Desse filme sobre Malta, filmado em Malta, com indivíduos de Malta, há muito a ser dito, muito sob a superfície, mas ele permanece tranquilo. Um filme tão calmo quanto o mar, tão brilhante como os pequenos olhos de Osíris pintados na proa do LUZZU, esse pequeno bote que o aguerrido protagonista teima em usar, que seu pai usou, seu avô também e toda uma geração de pescadores dali tirou seu sustento, mas não agora, porque o barquinho está furado e os peixes estão escassos. Então, Alex Camilleri filma em sua estreia, uma história donde os pescadores são atores, o próprio Jesmark Scicluna também o é, a câmera ao redor dele para capturar o silêncio, essa intensidade que surge de pessoas comuns de encontro ao mais vulnerável. E filma muito Ken Loach, muito Roberto Rossellini, esse novo neorrealismo “maltês”, donde você sente a luta, o dilema infernal entre sobreviver ou esquecer a tradição, a própria identidade se perdendo aos poucos junto com a esperança.
Um cinema de certa forma inédito, feito com amor em uma ilha que jamais viu cinema assim: histórias de pescadores e tradição, gente lidando com questões de herança e sacrifício, pé na areia, rosto ao sol, a rede lançada aos nossos olhos em um voo espalmado para você ver o quão profundo, o quão extenso é esse filme-mar e como ele aos poucos vai lhe esmagando no sobe e desce das ondas, no tuk-tuk do peixe que ninguém quer, mas você precisa vender para alimentar o filhinho, custe o que custar.

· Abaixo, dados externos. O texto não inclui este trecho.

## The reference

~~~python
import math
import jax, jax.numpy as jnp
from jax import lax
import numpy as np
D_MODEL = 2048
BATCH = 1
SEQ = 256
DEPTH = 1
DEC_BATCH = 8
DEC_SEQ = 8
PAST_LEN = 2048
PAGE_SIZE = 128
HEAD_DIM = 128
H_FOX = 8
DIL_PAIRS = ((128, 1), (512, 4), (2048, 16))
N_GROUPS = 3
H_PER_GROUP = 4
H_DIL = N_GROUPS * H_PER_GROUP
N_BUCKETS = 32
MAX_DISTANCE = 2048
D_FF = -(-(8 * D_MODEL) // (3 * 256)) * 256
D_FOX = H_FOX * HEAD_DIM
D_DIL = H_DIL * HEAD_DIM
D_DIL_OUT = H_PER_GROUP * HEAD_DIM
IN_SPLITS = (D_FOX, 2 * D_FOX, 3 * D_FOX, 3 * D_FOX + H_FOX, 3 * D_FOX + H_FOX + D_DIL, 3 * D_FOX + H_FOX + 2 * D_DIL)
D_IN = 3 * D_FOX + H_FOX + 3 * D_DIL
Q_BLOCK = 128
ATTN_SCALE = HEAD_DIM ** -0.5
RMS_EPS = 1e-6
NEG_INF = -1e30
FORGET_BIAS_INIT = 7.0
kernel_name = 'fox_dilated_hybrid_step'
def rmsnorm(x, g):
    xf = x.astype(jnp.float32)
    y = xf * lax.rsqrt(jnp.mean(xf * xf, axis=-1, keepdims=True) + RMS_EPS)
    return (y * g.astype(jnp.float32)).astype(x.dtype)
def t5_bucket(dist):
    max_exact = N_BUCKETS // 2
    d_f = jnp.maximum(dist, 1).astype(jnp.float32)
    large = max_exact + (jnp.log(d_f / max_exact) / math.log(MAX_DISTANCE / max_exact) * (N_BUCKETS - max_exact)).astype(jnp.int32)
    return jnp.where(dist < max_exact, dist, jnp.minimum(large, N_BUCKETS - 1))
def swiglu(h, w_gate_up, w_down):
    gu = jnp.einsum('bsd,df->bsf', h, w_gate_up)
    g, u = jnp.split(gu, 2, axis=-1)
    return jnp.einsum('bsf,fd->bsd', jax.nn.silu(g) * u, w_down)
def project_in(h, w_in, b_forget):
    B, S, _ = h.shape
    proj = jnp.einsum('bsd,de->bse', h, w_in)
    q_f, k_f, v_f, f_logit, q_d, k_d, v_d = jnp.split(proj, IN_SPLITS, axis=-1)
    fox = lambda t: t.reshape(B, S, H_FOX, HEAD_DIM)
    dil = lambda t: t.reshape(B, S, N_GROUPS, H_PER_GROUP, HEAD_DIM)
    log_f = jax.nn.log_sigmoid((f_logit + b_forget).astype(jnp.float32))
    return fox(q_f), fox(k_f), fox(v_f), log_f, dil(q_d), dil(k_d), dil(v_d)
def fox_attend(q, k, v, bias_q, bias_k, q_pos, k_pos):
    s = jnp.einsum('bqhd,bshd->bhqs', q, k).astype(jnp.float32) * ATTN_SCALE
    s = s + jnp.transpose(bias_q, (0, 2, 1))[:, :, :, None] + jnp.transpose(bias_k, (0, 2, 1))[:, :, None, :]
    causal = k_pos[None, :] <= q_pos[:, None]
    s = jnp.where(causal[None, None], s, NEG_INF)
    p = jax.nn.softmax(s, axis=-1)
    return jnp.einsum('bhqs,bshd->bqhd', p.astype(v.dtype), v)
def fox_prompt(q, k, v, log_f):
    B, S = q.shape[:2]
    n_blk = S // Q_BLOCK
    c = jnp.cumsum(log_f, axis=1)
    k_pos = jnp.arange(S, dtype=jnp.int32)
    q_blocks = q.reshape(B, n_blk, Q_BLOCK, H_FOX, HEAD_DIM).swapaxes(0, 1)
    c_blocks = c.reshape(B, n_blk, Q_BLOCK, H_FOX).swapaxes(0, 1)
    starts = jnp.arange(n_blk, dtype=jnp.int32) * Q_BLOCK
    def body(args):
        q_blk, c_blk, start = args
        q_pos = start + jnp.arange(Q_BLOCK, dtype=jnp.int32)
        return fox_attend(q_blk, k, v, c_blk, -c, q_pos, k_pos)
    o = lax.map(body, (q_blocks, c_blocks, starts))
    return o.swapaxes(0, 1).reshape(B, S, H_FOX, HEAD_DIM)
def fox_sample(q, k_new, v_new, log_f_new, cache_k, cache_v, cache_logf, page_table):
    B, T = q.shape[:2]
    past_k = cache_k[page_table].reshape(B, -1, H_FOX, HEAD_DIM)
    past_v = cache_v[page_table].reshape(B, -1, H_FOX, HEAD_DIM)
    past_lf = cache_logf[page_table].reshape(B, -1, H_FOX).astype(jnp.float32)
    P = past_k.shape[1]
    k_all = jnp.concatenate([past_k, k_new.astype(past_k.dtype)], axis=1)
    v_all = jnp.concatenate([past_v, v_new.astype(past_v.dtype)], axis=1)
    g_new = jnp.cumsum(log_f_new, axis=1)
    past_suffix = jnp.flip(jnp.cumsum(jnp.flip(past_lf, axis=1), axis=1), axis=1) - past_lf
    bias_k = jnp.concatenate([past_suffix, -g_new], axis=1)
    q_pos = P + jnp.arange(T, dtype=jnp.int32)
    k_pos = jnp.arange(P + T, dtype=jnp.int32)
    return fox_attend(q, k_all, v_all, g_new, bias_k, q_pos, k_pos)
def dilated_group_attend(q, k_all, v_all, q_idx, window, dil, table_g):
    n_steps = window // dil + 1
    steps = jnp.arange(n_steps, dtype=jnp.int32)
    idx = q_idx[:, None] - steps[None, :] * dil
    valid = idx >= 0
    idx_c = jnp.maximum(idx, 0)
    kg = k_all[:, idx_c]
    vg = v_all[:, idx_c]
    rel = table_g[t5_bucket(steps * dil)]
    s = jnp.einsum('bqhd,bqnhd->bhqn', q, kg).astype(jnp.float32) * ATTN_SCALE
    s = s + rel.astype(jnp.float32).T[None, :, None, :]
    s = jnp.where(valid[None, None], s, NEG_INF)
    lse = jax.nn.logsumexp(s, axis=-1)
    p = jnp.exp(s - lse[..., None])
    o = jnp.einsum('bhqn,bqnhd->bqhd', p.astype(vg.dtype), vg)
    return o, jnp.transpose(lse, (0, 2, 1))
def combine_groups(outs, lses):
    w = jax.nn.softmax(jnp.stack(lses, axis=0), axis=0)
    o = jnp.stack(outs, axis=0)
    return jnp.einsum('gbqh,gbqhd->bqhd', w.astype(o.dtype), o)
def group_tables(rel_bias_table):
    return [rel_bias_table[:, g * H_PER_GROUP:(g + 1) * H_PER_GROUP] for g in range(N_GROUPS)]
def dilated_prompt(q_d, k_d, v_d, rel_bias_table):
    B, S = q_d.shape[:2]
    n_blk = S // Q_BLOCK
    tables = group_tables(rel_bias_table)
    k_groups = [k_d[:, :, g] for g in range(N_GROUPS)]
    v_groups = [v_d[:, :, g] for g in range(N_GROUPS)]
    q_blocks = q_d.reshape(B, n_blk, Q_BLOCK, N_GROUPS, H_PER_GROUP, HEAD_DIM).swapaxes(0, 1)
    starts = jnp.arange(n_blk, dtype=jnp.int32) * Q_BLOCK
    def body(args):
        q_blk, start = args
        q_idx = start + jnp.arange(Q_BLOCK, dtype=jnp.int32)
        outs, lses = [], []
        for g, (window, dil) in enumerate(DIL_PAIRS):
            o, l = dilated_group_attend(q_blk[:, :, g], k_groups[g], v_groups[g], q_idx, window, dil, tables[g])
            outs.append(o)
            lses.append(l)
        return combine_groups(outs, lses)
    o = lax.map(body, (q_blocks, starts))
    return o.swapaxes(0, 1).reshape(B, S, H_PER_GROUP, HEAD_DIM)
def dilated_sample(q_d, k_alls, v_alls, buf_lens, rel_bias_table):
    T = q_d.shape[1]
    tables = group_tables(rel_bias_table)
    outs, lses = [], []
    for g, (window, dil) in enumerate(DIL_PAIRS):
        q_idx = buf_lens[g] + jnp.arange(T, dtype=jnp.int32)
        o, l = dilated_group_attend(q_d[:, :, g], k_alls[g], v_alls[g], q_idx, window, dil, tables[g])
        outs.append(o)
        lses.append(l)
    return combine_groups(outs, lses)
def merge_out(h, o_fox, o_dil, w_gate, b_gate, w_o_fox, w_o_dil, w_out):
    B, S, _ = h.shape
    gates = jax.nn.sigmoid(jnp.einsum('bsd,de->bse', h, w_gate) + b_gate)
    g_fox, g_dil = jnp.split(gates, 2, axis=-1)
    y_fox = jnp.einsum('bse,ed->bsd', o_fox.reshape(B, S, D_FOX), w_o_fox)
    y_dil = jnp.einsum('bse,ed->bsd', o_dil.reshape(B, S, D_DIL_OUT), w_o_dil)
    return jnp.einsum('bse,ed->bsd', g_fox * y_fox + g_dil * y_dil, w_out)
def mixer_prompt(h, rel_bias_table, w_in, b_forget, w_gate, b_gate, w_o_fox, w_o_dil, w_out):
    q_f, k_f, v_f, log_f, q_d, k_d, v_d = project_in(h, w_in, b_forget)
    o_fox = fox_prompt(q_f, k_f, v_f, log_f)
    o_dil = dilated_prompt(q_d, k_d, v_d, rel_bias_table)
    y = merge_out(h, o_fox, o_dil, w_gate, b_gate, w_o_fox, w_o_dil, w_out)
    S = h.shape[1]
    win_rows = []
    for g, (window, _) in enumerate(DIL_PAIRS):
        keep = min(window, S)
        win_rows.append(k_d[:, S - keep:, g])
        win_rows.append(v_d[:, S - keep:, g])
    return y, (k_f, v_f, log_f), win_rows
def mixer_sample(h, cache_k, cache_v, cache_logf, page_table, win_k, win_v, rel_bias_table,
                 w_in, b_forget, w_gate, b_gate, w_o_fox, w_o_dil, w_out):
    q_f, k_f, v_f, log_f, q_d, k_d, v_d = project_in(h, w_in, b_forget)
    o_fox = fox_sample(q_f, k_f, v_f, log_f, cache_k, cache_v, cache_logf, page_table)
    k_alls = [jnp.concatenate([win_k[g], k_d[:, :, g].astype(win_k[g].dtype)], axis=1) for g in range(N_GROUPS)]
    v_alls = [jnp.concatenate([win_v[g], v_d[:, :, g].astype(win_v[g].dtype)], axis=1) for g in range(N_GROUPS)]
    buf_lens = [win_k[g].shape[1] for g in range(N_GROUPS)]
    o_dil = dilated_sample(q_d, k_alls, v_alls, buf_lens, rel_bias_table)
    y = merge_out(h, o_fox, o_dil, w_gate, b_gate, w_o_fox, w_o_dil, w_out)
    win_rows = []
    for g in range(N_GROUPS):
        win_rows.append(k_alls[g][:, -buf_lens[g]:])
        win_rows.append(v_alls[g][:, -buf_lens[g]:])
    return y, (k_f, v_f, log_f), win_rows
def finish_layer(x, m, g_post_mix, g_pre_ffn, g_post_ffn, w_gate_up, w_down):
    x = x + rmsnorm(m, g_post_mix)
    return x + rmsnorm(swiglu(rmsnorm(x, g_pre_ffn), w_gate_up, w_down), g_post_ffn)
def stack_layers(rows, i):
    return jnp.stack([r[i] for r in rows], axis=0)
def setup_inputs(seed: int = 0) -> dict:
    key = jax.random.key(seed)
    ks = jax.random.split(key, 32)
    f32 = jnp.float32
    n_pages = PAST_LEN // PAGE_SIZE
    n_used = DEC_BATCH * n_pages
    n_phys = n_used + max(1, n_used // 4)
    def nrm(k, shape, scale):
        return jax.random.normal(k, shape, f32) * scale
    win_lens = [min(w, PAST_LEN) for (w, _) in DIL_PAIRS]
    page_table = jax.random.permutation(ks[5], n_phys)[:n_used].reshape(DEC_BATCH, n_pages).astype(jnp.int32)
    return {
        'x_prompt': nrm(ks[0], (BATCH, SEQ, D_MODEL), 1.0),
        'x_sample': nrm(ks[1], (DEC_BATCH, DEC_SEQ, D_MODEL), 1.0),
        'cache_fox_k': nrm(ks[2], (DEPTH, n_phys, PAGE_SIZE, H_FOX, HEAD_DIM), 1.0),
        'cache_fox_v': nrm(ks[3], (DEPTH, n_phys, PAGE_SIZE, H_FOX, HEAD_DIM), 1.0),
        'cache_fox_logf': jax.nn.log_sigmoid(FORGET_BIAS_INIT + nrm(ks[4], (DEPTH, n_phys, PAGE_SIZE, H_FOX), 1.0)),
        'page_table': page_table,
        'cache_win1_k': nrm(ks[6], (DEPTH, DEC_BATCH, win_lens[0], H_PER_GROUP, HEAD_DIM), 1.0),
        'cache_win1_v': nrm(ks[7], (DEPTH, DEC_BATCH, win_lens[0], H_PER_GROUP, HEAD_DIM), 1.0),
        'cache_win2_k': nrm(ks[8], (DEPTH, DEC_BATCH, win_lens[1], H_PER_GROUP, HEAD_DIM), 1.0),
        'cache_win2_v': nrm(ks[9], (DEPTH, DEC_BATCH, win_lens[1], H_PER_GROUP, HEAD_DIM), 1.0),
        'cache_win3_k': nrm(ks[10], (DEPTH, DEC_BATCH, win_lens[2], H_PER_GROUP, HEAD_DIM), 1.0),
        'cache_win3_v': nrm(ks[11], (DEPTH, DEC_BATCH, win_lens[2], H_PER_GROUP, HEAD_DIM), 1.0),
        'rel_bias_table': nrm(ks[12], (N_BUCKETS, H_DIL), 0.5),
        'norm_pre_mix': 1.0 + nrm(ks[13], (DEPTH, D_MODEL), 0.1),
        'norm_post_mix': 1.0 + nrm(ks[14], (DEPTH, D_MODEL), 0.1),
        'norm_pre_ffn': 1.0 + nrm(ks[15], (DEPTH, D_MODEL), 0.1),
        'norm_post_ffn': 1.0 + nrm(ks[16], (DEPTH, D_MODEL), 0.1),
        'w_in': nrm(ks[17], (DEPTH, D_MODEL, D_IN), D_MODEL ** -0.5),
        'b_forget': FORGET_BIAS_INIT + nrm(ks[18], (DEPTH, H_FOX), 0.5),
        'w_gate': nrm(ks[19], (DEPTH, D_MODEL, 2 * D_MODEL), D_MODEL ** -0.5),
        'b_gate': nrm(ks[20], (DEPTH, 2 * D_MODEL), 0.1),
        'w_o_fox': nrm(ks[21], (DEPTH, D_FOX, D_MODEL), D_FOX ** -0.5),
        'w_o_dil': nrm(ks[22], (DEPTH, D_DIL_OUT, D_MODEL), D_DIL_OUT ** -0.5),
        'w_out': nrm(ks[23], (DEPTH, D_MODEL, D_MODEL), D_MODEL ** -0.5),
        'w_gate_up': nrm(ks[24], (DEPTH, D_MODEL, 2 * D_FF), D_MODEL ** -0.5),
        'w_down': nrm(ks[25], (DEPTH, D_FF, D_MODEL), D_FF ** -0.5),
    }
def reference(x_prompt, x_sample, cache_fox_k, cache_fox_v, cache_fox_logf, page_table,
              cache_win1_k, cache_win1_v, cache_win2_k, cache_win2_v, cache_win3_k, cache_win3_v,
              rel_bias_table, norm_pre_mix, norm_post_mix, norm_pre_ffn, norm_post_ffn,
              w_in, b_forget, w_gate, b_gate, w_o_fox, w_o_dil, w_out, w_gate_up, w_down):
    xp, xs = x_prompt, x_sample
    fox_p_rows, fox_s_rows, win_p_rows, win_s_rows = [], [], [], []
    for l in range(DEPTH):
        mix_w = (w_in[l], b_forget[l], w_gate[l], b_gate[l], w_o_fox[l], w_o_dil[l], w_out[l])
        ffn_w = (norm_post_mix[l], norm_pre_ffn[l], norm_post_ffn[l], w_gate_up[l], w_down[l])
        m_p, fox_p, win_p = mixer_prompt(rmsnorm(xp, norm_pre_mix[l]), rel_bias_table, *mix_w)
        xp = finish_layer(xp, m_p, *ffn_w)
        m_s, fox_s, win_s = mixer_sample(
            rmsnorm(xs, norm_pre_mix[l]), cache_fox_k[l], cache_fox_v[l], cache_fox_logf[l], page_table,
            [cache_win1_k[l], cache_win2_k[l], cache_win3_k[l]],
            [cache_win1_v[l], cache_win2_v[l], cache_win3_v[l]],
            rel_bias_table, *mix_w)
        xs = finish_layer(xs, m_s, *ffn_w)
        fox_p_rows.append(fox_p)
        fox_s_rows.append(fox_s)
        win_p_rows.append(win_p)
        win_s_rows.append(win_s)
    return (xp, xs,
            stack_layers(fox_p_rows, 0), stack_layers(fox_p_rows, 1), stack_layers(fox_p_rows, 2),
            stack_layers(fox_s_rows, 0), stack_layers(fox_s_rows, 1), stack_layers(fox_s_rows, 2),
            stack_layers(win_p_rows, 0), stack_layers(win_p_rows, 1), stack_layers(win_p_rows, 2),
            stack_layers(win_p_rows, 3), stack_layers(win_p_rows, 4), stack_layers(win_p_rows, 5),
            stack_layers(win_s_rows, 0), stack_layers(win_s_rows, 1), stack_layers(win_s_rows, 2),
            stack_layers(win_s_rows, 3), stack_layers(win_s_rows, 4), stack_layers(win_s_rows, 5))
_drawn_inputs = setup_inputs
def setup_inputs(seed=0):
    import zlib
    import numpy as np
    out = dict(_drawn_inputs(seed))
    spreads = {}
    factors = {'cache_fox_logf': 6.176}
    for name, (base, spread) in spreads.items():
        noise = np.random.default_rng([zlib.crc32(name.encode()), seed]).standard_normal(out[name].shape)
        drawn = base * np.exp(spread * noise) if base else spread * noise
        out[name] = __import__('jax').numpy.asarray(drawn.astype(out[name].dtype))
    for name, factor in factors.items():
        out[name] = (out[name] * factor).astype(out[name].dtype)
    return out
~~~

E o filme ali, um quase-nada flutuando entre os personagens, homens comuns indo além da atuação, vivendo os limites da tela, não só interpretando sua história, mas instintivamente fazendo o que sempre se fez, todos os dias, a maresia sai ficando, fica saindo cinema, os peixes a pescar e todo o legado passado em um frame, como uma pegada de tinta em um barco qualquer para jamais esquecer. E você não esquece: o olhar desse homem, outrora diante do pé menino, todo amarelo ocre no barco do pai, agora fazendo o mesmo com seu bebê, a mesma marca em sinal de sorte para seu pequeno luzzu velejar. É uma cena que lhe fisga, dá arrepios, nenhum ator jamais conseguiria interpretar, mas Jesmark o faz e você se perde em seu olhar.
E naturalmente o roteiro vai no improviso para se filmar essa “MALTA, CIDADE ABERTA”: uma história fictícia, mas que enreda tantas outras, e vai mesmo pela emoção, no mais espontâneo, assim, de surpresa. E como roteirizar o que se fisga de momento? Ali, um peixe espada que surge do nada e nos deixa um dilema porque a pesca está proibida. O que fazer? Soltá-lo? Ficar com ele? Tal cena é gravada no susto, como se fosse um reality show, câmera no ombro, todo o impasse, o roteiro que lute, ele é um objeto vivo. A vida, afinal, resolve. E fascinados, assistimos essa alma à deriva enquanto o mundo muda e o pequeno luzzu vai se perdendo na memória.